Today Intel publicly unveiled its Larrabee GPU architecture, no actual products were unveiled though, this is just a closer look at what makes Larrabee tick. One important thing to note here is that Larrabee is very different from the GPUs made by AMD and NVIDIA. Intel's Larrabee is a highly programmable architecture, it will be able to run the DirectX and OpenGL libraries so it can act as a high-end graphics card but developers will also be able to write C/C++ code for Larrabee which makes it attractive for stream computing.
Larrabee is different because it's basically a highly scalable many-core CPU architecture optimized for parallel workloads - Intel says the Larrabee will feature a scalable number of in-order x86 cores which are based on a variant of the original Pentium processor. The architecture should be very scalable and some slides unveil initial versions of Larrabee may have 8 to 48 cores. Each of these cores can do two instructions per clock and they will have a L1 cache consisting of 32KB instruction cache and 32KB of data cache, along with 256KB of L2 cache and a vector unit that can perform 16 32-bit operations per clock.
The only thing in Larrabee's graphics pipeline that has a fixed function are the texture units, these will be used for all the usual texture operations while the fully programmable x86 cores of Larrabee will do everything else. One important thing to note here is that the texture units aren't part of the main graphics pipeline but are connected through the 1024-bit (512-bit in each direction) ring bus which also connects the Larrabee's L2, the memory controllers and the system interface. One of the benefits of this is that only the data that needs to be processed by the texture units will follow that path, all other data will move through the main pipeline. This is very useful for GPGPU applications and Intel claims even some games can benefit greatly from this feature.

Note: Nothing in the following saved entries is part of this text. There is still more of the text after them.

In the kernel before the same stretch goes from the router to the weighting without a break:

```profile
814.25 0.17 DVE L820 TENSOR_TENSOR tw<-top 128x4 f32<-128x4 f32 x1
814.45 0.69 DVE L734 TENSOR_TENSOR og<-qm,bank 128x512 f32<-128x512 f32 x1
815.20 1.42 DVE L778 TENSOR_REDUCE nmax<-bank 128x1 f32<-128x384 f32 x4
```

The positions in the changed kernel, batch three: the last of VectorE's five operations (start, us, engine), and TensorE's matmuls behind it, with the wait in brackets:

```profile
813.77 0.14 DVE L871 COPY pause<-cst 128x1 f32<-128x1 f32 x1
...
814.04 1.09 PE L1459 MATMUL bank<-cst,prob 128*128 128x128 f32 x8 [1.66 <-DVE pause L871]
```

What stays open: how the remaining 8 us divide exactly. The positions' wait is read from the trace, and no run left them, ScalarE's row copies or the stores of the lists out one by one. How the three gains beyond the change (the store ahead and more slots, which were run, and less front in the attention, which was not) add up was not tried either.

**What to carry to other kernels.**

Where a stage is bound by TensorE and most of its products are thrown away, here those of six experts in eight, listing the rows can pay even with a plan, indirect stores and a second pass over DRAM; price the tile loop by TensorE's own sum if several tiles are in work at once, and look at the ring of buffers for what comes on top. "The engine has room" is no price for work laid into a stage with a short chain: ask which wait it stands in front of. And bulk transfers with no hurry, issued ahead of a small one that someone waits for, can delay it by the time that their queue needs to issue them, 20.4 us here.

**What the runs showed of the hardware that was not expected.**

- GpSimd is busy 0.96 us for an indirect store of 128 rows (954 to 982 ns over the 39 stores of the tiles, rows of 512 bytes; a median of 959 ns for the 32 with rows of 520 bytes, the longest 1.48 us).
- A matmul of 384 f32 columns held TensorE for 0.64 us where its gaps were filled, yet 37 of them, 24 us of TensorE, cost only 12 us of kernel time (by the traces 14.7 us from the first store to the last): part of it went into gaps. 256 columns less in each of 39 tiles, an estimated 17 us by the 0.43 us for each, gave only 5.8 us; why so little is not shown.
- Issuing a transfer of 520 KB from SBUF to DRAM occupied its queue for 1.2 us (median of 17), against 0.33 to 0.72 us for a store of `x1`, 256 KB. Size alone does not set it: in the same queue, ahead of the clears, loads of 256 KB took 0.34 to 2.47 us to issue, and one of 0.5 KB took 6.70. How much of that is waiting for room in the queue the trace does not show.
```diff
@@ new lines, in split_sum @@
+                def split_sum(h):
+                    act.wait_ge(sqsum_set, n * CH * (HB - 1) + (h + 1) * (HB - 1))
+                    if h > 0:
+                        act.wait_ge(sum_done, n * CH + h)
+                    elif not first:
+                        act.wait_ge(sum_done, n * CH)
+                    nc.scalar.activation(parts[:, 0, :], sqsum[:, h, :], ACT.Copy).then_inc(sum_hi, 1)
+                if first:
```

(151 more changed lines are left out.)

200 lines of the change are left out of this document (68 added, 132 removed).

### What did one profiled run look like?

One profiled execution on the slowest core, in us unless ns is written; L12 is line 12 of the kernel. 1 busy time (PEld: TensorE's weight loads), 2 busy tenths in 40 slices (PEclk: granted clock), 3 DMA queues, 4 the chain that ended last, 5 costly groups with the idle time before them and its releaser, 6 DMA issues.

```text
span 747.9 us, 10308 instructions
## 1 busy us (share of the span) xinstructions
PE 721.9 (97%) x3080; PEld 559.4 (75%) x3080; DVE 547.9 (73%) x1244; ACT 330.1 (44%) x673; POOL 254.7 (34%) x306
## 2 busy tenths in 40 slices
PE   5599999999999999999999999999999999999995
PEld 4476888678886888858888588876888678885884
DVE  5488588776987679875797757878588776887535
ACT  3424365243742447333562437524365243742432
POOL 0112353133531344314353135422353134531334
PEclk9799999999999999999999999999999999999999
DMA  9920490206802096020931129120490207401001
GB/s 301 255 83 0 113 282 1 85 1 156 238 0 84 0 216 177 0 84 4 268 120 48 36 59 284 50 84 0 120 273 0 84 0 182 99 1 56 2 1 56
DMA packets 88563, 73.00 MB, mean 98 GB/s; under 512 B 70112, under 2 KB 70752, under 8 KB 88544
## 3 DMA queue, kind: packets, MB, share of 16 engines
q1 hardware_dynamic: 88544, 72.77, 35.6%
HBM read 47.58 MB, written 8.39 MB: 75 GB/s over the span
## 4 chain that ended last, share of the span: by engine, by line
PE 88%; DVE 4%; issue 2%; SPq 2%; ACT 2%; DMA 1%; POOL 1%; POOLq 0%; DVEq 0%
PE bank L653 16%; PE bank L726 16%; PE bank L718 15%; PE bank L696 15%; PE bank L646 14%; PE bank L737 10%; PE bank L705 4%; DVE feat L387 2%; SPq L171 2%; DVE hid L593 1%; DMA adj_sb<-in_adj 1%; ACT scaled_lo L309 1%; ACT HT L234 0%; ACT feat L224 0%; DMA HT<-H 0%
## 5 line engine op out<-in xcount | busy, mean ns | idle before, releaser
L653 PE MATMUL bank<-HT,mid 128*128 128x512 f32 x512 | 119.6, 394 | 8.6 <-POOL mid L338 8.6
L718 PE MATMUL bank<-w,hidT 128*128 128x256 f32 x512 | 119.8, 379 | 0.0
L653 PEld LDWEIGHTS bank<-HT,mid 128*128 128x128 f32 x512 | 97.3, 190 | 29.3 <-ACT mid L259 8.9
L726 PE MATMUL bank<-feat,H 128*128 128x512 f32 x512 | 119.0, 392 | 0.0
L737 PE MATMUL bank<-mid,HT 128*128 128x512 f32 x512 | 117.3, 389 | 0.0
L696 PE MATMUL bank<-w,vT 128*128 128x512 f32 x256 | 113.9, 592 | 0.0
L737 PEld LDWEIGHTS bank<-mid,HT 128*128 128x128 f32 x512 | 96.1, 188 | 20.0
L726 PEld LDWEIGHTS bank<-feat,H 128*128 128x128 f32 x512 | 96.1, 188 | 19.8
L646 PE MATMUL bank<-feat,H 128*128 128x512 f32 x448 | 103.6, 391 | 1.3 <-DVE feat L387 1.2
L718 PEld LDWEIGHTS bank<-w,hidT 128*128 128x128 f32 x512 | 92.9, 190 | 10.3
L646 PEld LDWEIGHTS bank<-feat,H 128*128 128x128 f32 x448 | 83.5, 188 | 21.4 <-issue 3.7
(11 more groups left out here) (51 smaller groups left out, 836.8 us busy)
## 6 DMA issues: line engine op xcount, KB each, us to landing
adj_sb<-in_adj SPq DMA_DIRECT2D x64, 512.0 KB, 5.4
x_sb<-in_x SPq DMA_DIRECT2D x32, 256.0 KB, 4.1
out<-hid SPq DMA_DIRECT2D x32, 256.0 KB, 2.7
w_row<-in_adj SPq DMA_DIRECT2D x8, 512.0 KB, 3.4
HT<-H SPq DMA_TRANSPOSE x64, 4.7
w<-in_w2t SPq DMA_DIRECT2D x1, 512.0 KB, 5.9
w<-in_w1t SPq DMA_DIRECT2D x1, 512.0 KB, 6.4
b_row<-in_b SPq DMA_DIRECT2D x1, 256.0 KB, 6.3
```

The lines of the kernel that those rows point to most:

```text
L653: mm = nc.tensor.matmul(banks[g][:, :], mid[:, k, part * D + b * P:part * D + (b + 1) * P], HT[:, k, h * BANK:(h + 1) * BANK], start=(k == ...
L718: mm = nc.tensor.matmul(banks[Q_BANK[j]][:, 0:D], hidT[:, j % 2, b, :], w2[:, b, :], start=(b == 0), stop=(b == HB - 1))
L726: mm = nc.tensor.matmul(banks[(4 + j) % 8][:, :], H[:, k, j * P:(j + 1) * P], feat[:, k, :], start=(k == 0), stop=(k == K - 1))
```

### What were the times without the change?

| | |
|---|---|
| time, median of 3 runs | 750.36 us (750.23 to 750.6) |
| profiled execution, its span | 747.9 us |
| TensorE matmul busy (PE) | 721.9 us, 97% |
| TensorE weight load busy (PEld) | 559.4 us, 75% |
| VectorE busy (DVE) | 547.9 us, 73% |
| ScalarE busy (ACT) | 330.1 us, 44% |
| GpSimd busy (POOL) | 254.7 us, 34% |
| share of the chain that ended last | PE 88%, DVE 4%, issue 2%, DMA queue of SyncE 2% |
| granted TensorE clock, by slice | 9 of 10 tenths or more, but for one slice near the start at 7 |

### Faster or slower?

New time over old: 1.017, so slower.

Another interesting thing is that Larrabee uses bin-rendering, which is the same as the tile-rendering PowerVR used many years ago. Intel claims bin-rendering is far more bandwidth-efficient than the hierarchical Z-buffering rendering techniques used by the competition.
Overall the Intel Larrabee architecture looks pretty impressive on paper and I'm very interested in how this new architecture will perform. Rumour has it that the first Larrabee products may be available in late 2009 or 2010, these will likely be 45nm or even 32nm parts. We'll have to wait until then to see if Larrabee is as good as Intel wants us to believe. Intel's current IGP graphics aren't impressive at all and if they want Larrabee to be a success they will need to have a chip that performs at least on par with the solutions offered by AMD and NVIDIA. Furthermore, Intel will also need to have great drivers for its Larrabee and that's another area its integrated graphics are pretty infamous for.
Some of the features of the Larrabee architecture:
The Larrabee architecture has a pipeline derived from the dual-issue Intel Pentium® processor, which uses a short execution pipeline with a fully coherent cache structure. The Larrabee architecture provides significant modern enhancements such as a wide vector processing unit (VPU), multi-threading, 64-bit extensions and sophisticated pre-fetching. This will enable a massive increase in available computational power combined with the familiarity and ease of programming of the Intel architecture.
Larrabee also includes a select few fixed function logic blocks to support graphics and other applications. These units are carefully chosen to balance strong performance per watt, yet contribute to the flexibility and programmability of the architecture.
A coherent on-die 2nd level cache allows efficient inter-processor communication and high-bandwidth local data to be access by CPU cores, making the writing of software programs simpler.
The Larrabee native programming model supports a variety of highly parallel applications, including those that use irregular data structures. This enables development of graphics APIs, rapid innovation of new graphics algorithms, and true general purpose computation on the graphics processor with established PC software development tools.
Larrabee features task scheduling which is performed entirely with software, rather than in fixed function logic. Therefore rendering pipelines and other complex software systems can adjust their resource scheduling based each workload's unique computing demand.
The Larrabee architecture supports four execution threads per core with separate register sets per thread. This allows the use of a simple efficient in-order pipeline, but retains many of the latency-hiding benefits of more complex out-of-order pipelines when running highly parallel applications.
The Larrabee architecture uses a 1024 bits-wide, bi-directional ring network (i.e., 512 bits in each direction) to allow agents to communicate with each other in low latency manner resulting in super fast communication between cores.
The Larrabee architecture fully supports IEEE standards for single and double precision floating-point arithmetic. Support for these standards is a pre-requisite for many types of tasks including financial applications.